Rappler, known for its critical reporting of Mr Duterte’s presidency, and media watchdogs called the move an attempt to muzzle the press. Presidential spokesman Harry Roque Jr argued that it was not, saying Ms Ranada can report by watching news conferences on television.

Mr Duterte’s move “could portend a broader assault on journalists and news organisations, whose critical watchdog role has magnified the government’s poor human rights record, from extrajudicial killings of thousands of alleged drug dealers and users to conflict-related abuses in the south,” Carlos Conde of the US-based rights group Human Rights Watch said.
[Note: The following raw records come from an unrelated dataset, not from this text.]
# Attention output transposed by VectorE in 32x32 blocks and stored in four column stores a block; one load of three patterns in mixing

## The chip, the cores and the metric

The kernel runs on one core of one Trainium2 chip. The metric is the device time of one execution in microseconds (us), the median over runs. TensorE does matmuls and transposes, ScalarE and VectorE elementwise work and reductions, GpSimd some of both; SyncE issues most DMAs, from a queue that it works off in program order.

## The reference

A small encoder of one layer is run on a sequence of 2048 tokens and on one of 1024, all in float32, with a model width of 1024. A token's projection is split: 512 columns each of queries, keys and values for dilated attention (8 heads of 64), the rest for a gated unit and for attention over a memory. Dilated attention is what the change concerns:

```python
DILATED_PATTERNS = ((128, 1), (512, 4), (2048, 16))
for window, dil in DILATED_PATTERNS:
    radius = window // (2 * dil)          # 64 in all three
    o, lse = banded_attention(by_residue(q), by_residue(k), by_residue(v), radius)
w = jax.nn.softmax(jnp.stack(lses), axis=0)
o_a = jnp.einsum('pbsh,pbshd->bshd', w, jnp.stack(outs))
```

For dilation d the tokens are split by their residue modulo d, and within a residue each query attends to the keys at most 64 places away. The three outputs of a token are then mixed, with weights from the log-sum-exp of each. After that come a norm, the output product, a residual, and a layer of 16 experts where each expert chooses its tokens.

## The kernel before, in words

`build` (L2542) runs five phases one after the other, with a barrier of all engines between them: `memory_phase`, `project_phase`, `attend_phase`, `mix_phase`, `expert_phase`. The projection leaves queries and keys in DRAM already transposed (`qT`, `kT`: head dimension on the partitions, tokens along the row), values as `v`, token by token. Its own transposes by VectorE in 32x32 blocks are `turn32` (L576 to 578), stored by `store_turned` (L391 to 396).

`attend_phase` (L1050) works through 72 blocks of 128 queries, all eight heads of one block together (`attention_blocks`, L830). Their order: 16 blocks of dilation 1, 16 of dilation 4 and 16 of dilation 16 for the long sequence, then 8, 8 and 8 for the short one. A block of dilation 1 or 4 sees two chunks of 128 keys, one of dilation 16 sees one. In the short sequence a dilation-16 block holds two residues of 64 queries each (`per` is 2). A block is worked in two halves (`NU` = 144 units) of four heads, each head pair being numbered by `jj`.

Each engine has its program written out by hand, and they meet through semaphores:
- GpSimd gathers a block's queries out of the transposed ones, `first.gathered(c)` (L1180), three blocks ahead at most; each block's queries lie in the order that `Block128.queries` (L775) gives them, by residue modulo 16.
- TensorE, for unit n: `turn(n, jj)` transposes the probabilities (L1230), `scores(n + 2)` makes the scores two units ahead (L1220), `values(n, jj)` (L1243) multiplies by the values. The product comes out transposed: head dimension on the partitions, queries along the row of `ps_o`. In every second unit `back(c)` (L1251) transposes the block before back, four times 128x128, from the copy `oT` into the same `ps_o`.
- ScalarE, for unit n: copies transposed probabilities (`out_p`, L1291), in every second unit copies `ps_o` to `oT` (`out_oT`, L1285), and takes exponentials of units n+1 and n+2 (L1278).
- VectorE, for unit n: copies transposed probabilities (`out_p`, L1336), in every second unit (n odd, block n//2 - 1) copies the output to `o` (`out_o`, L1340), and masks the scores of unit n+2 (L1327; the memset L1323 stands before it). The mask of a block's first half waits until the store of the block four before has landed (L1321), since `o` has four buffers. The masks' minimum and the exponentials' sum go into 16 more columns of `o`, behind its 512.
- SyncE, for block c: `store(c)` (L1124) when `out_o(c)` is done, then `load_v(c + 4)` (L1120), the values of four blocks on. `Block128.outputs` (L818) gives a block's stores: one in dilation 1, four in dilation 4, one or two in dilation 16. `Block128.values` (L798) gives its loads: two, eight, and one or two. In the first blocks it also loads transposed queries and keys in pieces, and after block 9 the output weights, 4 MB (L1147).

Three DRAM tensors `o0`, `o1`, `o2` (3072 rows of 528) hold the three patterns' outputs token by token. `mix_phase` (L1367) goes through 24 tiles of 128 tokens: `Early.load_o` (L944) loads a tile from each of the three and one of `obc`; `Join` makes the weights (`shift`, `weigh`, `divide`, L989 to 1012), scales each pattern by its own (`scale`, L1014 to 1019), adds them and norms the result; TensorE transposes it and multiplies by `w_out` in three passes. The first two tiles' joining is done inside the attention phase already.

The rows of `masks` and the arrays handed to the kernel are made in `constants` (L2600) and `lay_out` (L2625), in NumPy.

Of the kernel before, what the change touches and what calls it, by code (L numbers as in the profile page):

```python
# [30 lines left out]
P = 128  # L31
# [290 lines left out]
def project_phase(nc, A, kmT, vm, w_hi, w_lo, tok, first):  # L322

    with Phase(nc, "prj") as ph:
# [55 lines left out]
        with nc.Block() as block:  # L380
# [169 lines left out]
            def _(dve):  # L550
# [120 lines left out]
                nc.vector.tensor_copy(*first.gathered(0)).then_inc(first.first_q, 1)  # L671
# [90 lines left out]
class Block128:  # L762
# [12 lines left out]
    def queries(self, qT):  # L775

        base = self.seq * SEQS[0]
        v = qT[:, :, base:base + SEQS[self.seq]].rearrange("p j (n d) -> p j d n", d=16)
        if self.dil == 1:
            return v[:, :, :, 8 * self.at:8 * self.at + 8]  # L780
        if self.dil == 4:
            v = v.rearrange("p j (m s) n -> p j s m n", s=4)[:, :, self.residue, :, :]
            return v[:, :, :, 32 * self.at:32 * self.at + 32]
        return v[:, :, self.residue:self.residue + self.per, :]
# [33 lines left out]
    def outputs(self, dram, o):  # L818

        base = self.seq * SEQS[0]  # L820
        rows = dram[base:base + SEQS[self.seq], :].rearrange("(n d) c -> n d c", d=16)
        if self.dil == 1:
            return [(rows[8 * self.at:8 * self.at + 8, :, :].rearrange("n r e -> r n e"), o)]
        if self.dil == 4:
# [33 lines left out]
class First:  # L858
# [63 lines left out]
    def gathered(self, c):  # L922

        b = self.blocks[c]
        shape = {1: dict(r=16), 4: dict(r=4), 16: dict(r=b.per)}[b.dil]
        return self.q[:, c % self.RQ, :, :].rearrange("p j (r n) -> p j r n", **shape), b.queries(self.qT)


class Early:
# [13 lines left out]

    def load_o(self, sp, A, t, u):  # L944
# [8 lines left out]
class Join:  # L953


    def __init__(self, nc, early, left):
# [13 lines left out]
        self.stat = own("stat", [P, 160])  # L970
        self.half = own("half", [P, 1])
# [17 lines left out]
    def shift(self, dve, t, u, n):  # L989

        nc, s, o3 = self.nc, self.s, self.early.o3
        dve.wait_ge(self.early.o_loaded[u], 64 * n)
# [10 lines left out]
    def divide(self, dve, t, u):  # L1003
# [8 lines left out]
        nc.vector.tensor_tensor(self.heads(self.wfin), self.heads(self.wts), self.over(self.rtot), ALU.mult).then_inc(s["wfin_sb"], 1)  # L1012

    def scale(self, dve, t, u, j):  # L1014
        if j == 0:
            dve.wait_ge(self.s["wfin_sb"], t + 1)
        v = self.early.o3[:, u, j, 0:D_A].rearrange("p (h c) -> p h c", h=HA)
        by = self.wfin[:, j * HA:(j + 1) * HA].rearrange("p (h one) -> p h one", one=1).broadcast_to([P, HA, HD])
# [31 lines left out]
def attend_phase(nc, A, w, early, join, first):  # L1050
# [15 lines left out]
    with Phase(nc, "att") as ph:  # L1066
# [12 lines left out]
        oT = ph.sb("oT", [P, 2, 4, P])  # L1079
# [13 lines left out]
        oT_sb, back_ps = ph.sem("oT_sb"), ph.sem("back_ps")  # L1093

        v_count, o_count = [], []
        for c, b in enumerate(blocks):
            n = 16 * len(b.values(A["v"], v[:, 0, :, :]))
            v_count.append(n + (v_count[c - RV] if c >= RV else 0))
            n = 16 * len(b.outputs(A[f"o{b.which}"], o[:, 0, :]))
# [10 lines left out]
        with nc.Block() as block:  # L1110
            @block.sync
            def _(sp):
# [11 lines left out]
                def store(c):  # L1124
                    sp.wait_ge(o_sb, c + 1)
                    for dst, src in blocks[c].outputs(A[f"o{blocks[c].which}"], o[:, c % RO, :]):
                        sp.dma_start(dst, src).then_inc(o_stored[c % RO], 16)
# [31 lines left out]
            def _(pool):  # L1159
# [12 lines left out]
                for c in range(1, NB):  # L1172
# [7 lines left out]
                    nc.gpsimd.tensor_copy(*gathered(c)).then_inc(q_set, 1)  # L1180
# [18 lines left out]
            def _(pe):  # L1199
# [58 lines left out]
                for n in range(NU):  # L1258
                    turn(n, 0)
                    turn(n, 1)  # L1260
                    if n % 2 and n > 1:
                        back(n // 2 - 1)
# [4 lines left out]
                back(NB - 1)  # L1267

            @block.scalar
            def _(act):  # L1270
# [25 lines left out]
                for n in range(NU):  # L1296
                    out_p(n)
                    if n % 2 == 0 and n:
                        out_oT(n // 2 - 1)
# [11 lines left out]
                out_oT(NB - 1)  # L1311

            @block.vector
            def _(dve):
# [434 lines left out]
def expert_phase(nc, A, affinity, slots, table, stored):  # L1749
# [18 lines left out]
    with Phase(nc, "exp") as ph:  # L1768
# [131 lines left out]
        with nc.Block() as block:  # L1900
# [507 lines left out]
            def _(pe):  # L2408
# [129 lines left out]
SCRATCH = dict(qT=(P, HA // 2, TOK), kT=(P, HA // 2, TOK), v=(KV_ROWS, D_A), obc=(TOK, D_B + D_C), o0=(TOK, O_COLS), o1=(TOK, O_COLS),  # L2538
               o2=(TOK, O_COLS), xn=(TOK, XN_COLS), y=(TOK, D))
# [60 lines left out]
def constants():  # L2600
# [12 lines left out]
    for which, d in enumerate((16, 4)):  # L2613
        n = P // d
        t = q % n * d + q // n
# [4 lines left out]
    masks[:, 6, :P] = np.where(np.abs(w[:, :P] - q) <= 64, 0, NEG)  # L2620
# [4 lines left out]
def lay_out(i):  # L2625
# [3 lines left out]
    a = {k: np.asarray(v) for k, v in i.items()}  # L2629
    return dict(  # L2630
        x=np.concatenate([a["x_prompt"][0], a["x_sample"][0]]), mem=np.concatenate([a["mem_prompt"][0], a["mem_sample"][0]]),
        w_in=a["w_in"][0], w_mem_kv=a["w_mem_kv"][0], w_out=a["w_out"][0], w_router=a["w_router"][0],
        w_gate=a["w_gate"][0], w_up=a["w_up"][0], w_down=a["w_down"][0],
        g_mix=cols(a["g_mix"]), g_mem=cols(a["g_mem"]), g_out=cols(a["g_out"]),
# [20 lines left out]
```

Despite the SEC ruling, the president initially allowed Ms Ranada to continue covering presidential palace events but that ended when she stood by a story that alleged a key Duterte aide had intervened in a military deal to purchase frigates, Mr Roque said.

“We cannot allow anyone into the president’s home especially a person who insists on disrespecting the home by reporting fake news,” he told reporters.

Mr Duterte repeated an earlier accusation without offering evidence that Rappler might be funded by the US Central Intelligence Agency. Rappler has denied the allegation.

Mr Duterte has also publicly attacked a leading newspaper, the Philippine Daily Inquirer, and the ABS-CBN TV network for what he called biased reporting, including on his crackdown on illegal drugs that has left thousands of mostly poor suspects dead since he took power in 2016.

The National Union of Journalists of the Philippines said “when the highest official in the land chooses to wage a personal vendetta against an individual, whether a journalist or a media outfit, it sends a clear and chilling signal that everyone else better report only what he wants you to or else.”

Human Rights Watch called on Filipinos, who this weekend mark the anniversary of the 1986 “people power” revolt that overthrew dictator Ferdinand Marcos, to show their support for a free press.

Journalists were jailed and critical media organisations padlocked after Marcos declared martial law in 1972.